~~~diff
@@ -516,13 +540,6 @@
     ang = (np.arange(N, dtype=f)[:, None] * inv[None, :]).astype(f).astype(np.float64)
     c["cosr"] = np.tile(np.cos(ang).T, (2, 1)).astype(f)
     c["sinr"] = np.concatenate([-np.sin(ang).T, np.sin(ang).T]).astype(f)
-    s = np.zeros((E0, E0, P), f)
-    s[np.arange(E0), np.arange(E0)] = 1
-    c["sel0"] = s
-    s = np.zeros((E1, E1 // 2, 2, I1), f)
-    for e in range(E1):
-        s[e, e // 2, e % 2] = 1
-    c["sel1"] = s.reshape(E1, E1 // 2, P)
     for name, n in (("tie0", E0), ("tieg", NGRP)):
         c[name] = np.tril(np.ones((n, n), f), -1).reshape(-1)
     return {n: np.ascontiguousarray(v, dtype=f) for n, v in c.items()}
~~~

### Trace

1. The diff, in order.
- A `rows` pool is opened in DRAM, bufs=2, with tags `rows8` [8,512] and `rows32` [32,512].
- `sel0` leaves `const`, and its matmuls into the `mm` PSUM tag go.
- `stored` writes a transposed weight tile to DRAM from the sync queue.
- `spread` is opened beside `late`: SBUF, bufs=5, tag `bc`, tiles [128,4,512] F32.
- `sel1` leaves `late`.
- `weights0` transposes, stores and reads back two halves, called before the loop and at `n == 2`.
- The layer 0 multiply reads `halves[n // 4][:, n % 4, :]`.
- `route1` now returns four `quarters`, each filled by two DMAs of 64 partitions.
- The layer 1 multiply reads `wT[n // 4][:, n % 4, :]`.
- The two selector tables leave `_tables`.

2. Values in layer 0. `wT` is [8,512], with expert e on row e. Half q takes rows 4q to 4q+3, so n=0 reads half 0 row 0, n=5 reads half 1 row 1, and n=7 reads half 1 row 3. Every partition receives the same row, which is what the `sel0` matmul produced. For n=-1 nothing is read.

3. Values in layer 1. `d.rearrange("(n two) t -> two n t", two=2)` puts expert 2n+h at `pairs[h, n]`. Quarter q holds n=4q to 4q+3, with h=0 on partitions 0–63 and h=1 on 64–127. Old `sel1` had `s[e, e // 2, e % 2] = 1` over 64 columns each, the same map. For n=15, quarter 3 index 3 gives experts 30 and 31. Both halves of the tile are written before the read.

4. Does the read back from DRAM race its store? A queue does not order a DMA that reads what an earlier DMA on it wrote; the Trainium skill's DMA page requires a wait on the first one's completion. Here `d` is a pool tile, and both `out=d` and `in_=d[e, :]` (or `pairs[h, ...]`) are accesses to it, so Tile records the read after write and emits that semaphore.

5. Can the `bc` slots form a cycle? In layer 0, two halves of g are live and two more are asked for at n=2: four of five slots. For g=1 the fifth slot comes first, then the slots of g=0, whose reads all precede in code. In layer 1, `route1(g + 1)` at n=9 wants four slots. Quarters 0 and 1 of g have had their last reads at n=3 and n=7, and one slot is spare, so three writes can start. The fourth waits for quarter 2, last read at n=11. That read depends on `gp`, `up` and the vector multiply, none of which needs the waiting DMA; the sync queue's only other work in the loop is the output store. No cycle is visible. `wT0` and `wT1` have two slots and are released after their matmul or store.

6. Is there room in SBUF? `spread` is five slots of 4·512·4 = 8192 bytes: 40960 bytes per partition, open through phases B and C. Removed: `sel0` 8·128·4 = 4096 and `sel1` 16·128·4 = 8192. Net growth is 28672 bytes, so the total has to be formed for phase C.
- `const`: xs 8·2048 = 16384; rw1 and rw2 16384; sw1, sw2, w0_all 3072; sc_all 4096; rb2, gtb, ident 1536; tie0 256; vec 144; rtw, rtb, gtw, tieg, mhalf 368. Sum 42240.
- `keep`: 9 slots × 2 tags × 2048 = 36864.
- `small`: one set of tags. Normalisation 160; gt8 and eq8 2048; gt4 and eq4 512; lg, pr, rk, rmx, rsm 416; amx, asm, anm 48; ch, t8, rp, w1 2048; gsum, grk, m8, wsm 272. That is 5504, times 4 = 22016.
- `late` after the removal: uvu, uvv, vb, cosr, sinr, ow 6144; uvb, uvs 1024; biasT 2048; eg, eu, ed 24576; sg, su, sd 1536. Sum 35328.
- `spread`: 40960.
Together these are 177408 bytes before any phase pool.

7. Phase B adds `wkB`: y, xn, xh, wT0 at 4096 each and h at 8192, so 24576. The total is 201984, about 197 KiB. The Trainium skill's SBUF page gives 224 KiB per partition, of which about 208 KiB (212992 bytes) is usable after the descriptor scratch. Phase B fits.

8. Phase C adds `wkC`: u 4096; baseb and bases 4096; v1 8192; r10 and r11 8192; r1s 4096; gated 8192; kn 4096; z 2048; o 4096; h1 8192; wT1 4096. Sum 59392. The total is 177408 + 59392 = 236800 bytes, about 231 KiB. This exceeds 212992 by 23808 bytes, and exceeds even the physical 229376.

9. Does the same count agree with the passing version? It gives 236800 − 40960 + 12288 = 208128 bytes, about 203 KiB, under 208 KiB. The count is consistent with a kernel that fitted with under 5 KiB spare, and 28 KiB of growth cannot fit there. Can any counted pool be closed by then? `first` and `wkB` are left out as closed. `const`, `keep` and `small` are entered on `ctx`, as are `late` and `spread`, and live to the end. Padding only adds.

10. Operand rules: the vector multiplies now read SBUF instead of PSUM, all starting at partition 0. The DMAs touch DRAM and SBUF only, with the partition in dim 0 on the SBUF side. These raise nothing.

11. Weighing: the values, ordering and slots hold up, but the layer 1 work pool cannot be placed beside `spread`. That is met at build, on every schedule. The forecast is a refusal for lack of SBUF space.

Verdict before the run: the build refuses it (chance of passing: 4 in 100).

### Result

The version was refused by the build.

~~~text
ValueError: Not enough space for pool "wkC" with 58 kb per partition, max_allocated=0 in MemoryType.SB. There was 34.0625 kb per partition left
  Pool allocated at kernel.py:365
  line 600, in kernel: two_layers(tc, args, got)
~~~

○ ○ ○ ○

— WORK INSTRUCTIONS —
In the records above, find the line containing "2. Values in" and restate word for word every line from the first through that one.

— RESPONSE —
~~~diff
@@ -516,13 +540,6 @@
     ang = (np.arange(N, dtype=f)[:, None] * inv[None, :]).astype(f).astype(np.float64)
     c["cosr"] = np.tile(np.cos(ang).T, (2, 1)).astype(f)
     c["sinr"] = np.concatenate([-np.sin(ang).T, np.sin(ang).T]).astype(f)
-    s = np.zeros((E0, E0, P), f)
-    s[np.arange(E0), np.arange(E0)] = 1
-    c["sel0"] = s
-    s = np.zeros((E1, E1 // 2, 2, I1), f)
-    for e in range(E1):
-        s[e, e // 2, e % 2] = 1
-    c["sel1"] = s.reshape(E1, E1 // 2, P)
     for name, n in (("tie0", E0), ("tieg", NGRP)):
         c[name] = np.tril(np.ones((n, n), f), -1).reshape(-1)
     return {n: np.ascontiguousarray(v, dtype=f) for n, v in c.items()}
~~~

### Trace

1. The diff, in order.
- A `rows` pool is opened in DRAM, bufs=2, with tags `rows8` [8,512] and `rows32` [32,512].
- `sel0` leaves `const`, and its matmuls into the `mm` PSUM tag go.
- `stored` writes a transposed weight tile to DRAM from the sync queue.
- `spread` is opened beside `late`: SBUF, bufs=5, tag `bc`, tiles [128,4,512] F32.
- `sel1` leaves `late`.
- `weights0` transposes, stores and reads back two halves, called before the loop and at `n == 2`.
- The layer 0 multiply reads `halves[n // 4][:, n % 4, :]`.
- `route1` now returns four `quarters`, each filled by two DMAs of 64 partitions.
- The layer 1 multiply reads `wT[n // 4][:, n % 4, :]`.
- The two selector tables leave `_tables`.

2. Values in layer 0. `wT` is [8,512], with expert e on row e. Half q takes rows 4q to 4q+3, so n=0 reads half 0 row 0, n=5 reads half 1 row 1, and n=7 reads half 1 row 3. Every partition receives the same row, which is what the `sel0` matmul produced. For n=-1 nothing is read.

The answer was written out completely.